4
votes

What do you recommend in the following scenario:

I have an azure table called Users where as columns are:

  • PrimaryKey
  • RowKey
  • Timestamp
  • FirstName
  • LastName
  • Email
  • Phone

Then there are different types of tasks for each user let's call them TaskType1 and TaskType2.

Both task types have common columns but then have also type specific columns like this:

  • PrimaryKey (this is the same as the Users PrimaryKey to find all tasks belonging to one user)
  • RowKey
  • Timestamp
  • Name
  • DueDate
  • Description
  • Priority

then TaskType1 has additional columns:

  • EstimationCompletionDate
  • IsFeasible

and TaskType2 has it's own specific column:

  • EstimatedCosts

I know I can store both types in the same table and my question is:

If I use different tables for TaskType1 and TaskType2 what will be the impact in transactions costs? I will guess that if I have 2 tables for each task type and then I will issue a query like: get me all tasks where the task Primarykey is equal to a specific user from Users table PrimaryKey then I will have to run 2 queries for each types (because users can have both tasks type) that means more transactions ... instead if both tasks are in the same table then it will be like 1 query (in the limit of 1000 after pagination transactions) because I will get all the rows where the PartitionKey is the user PartitionKey so the partition is not split that means 1 transaction right?

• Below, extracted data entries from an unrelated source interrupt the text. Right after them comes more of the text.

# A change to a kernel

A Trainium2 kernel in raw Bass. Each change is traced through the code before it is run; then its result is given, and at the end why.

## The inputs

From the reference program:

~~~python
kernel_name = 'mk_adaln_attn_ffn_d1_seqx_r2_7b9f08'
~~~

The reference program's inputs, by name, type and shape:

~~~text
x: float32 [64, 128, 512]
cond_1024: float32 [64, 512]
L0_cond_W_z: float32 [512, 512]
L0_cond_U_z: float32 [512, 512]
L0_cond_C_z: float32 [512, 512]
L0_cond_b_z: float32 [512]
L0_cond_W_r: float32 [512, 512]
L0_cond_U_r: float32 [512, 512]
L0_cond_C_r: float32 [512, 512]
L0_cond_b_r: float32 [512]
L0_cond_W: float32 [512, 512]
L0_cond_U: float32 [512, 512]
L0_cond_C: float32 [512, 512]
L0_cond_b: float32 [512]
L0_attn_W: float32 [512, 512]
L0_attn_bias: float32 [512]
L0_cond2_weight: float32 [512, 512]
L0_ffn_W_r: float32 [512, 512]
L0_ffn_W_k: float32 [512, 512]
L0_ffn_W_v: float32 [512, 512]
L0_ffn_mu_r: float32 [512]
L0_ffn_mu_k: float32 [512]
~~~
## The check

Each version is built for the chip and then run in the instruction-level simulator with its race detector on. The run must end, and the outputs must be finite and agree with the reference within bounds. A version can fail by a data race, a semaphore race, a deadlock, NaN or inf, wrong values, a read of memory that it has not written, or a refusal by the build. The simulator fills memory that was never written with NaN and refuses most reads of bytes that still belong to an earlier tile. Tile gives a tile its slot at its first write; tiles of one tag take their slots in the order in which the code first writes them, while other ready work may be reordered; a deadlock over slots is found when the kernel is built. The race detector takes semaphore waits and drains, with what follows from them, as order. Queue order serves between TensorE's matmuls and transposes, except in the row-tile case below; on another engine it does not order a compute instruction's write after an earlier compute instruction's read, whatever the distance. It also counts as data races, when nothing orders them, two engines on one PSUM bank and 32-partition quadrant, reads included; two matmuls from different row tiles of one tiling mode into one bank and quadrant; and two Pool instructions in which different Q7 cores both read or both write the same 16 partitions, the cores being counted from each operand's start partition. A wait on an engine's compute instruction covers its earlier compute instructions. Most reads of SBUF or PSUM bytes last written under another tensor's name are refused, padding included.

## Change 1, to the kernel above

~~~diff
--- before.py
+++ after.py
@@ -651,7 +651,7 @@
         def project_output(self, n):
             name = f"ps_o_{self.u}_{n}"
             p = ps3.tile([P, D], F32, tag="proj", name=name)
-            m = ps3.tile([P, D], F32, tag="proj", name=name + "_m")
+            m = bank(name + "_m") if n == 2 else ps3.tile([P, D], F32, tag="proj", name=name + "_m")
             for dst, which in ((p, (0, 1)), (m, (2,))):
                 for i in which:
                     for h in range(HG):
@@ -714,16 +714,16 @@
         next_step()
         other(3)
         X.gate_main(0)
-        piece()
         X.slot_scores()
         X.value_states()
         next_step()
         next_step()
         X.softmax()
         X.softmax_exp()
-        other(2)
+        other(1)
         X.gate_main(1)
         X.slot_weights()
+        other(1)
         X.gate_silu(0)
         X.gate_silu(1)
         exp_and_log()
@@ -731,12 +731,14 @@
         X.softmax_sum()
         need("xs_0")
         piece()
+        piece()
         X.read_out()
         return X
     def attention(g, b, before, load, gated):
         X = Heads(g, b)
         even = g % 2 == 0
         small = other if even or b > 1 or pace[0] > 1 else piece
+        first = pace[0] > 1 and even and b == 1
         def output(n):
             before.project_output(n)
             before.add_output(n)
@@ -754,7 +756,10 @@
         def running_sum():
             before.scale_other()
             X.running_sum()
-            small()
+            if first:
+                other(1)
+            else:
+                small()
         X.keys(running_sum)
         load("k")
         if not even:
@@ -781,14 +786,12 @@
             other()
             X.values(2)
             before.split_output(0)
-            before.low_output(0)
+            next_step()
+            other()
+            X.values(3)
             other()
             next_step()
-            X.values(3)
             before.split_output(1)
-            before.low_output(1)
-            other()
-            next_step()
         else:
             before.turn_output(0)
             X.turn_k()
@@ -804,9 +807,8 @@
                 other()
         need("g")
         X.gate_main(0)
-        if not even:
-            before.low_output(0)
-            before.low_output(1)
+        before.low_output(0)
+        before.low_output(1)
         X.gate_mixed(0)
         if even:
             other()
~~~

So did I understood it right that I will have more transactions if I store the tasks in different tables .. ?

1

1 Answers

6
votes

Your understanding is completely correct. Having the tasks split into 2 separate tables would mean 2 separate queries thus 2 transactions (let's keep more than 1000 entities out of equation for now). Though transaction cost is one reason to keep them in the same table, there are other reasons too:

  • By keeping them in the same table, you would be making full use of schema-less nature of Azure Table Storage.
  • 2 tables means 2 network calls. Though the service is highly available but you would need to take into consideration a scenario when call to 1st table is successful however call to 2nd table fails. How would your application behave in that scenario? Do you discard the result from the 1st table also? By keeping them in just one table saves you from this scenario.
  • Assuming that you have a scenario in your application where a user could subscribe to both Task 1 and 2 simultaneously. If you keep them in the same table, you can make use of Entity Group Transaction as both entities (one for Task 1 and other for Task 2) will have the same PartitionKey (i.e. User Id). if you keep them in separate tables, you would not be able to take advantage of entity group transactions.

One suggestion I would give is to have a "TaskType" attribute in your Tasks table. That way you would have an easier way of filtering by tasks as well.